The windows also function as a barrier between the public world of men (the street) and the semi private world of women (the world of the brothel) which men often infiltrate as a space to access the realm of commercial desire. Similarities are drawn between the picture window in the Red Light District and that of the gallery, as one separates the space of eroticism and fantasy, while the other "emphasizes the space of aesthetic containment."

Apart from their literal meaning as passageways from the street to the interior, whether that be the gallery or the prostitute's space, doorways are symbolic of the threshold by which commerce is conducted. The nature of this commercial exchange is key to the reinforcement of areas of containment used for the indulgence of erotic pleasures, in the case of the prostitute, and aesthetic ones, with regards to the art exhibit.

=== Challenging the art world ===
In Abramović's performance, "playing the game of institutional travesty is a moving force and a transparent manifestation of the work's objective." Role Exchange engages with the concerns of conceptual art, and in this piece she expands the institutional critique by strictly referencing the idea of trade. She moves against the art world in Role Exchange not aimed solely against it and its system of trade but also against the work itself "as an active factor in corroborating with this system of trading."

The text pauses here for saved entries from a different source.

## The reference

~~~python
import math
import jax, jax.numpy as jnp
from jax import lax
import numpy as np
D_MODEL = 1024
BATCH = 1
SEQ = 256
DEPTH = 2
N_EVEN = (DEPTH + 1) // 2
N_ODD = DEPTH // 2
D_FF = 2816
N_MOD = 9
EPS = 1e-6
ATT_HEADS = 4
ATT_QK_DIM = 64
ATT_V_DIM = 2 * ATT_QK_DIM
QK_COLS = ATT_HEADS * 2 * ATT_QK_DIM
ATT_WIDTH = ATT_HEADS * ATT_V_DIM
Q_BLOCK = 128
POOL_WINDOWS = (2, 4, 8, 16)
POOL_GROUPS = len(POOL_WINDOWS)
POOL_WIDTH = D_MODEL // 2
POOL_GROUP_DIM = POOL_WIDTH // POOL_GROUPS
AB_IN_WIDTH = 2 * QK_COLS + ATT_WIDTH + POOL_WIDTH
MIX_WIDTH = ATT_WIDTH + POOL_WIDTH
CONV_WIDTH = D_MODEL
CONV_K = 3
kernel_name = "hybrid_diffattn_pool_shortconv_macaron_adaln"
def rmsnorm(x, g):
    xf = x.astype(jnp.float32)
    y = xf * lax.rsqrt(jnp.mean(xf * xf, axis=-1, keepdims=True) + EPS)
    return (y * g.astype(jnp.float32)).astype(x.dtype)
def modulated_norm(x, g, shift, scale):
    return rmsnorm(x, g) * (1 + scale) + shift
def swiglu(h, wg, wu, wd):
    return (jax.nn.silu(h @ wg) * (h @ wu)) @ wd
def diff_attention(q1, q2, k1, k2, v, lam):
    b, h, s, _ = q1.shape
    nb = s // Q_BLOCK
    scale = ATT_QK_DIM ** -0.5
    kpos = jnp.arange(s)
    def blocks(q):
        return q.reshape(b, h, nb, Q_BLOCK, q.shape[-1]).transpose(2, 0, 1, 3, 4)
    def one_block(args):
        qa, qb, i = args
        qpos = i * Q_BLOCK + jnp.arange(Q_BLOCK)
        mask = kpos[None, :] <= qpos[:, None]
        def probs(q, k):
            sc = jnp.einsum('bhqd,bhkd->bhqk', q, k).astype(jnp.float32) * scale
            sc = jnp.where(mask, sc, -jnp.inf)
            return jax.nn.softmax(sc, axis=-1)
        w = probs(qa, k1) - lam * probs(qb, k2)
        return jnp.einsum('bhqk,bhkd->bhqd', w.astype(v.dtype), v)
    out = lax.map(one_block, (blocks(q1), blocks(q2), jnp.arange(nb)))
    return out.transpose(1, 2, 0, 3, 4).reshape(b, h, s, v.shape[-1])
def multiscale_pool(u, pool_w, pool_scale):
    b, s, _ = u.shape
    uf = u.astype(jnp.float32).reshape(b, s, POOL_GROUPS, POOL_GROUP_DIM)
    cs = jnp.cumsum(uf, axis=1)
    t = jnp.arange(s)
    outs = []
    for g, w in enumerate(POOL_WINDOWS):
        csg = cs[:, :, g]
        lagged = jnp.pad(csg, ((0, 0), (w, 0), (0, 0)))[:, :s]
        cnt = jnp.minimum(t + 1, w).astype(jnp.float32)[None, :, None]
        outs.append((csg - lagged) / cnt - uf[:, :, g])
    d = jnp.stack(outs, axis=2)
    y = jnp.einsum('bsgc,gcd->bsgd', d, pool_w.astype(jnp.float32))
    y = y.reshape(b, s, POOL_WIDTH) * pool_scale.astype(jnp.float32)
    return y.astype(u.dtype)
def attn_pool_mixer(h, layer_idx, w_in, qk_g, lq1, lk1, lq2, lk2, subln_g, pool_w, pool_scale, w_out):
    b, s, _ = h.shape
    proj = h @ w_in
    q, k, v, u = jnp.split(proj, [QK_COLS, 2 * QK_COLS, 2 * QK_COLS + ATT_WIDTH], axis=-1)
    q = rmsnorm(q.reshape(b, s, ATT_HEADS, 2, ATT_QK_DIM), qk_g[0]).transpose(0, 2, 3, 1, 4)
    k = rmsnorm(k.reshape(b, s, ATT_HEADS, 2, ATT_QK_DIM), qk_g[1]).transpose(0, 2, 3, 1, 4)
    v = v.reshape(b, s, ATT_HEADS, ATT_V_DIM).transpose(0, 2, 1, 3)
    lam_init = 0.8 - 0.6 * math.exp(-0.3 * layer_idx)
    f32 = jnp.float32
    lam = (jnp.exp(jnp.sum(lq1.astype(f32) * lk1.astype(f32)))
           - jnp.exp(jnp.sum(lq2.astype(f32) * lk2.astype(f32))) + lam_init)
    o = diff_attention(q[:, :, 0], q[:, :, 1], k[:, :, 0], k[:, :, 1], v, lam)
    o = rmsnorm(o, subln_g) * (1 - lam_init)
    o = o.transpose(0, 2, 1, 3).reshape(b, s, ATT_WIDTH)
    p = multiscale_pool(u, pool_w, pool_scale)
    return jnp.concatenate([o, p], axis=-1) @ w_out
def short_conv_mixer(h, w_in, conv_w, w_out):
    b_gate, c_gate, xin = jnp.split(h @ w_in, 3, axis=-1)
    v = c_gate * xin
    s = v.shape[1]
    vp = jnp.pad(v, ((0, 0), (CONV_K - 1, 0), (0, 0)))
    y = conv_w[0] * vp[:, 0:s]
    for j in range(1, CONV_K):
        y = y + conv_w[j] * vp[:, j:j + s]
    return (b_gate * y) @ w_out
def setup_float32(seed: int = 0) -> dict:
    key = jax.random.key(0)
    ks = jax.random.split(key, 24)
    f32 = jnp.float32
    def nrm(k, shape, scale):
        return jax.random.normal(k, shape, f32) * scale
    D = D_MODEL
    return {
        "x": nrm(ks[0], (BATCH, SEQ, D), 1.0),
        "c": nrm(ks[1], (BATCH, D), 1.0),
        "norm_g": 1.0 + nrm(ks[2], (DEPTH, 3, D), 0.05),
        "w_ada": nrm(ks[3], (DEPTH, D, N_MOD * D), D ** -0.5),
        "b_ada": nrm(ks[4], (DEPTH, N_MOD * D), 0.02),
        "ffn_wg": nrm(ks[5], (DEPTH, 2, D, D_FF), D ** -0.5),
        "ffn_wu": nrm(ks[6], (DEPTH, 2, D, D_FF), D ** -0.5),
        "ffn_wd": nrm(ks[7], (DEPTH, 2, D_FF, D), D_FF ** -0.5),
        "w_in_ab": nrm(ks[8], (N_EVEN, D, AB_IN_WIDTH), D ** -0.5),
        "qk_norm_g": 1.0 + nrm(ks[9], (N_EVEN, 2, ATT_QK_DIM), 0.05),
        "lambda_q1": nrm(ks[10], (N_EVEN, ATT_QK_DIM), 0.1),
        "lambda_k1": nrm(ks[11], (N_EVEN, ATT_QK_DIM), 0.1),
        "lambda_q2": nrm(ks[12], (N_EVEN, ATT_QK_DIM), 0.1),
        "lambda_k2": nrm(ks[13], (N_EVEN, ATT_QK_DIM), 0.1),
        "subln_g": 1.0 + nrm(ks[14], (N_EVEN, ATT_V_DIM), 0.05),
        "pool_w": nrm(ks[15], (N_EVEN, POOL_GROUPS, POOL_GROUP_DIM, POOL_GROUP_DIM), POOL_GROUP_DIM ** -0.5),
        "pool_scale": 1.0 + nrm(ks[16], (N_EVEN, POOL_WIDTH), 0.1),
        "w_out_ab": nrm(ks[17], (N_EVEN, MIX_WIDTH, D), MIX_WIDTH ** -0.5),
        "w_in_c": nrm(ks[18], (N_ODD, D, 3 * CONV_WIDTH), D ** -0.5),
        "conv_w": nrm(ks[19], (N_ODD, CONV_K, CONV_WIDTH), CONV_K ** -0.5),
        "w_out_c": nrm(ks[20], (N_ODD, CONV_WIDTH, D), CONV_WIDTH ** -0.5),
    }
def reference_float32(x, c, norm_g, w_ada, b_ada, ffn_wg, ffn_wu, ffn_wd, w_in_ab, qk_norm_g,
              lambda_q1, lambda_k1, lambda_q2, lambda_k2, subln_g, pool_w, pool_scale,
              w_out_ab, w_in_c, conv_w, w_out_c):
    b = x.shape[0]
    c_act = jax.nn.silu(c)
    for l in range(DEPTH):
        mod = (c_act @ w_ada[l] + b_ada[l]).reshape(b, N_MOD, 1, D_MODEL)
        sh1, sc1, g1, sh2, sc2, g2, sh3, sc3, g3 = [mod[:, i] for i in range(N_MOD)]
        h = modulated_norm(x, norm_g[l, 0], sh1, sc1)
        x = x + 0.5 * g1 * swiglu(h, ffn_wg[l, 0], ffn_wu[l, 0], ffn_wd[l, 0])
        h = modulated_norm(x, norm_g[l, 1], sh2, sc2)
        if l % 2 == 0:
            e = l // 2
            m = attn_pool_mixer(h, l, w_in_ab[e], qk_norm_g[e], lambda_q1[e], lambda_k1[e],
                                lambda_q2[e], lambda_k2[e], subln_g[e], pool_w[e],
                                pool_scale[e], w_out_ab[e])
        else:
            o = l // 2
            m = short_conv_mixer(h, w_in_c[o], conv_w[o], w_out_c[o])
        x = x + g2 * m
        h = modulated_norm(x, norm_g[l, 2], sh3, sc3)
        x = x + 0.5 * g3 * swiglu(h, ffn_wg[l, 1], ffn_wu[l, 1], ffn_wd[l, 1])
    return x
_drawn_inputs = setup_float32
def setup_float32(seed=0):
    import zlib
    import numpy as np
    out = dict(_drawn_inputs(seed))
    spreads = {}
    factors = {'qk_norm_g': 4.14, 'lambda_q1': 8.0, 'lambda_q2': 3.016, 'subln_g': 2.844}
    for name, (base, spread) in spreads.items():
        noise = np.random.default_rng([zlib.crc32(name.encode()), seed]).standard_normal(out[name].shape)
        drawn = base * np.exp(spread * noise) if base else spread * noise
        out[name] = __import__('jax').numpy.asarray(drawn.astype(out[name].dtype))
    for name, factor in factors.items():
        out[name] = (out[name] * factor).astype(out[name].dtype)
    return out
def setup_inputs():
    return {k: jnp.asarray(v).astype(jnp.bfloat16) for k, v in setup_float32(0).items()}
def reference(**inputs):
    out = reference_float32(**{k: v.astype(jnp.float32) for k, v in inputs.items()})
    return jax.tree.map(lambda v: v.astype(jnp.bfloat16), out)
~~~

Role Exchange also plays on the idea of 'real experience' away from the gallery and its surroundings, and rather through appropriating the prostitutes identity and her place of work. The perception of the prostitutes display as a trope for distorted freedom ultimately determines Abramović's choice of identity.

This leads her to explore the question of freedom in the realm of art, a space where strict rules forces artists to settle for the conditions of the art market. Abramović questions artistic institutions as the place of reference for artworks and the nature of the artwork itself, leading her to look into new conceptual spaces for the process of art communication.

Role Exchange proposes that there be a space for critical work outside of galleries or museums, as by being performed only once Abramović is refusing to participate in the contemporary art system where there is a "crucial requirement of durability and timelessness." Through this work, she also looks into the possibility of "contaminating" the pristine museum with the raw reality of life and everyday experience.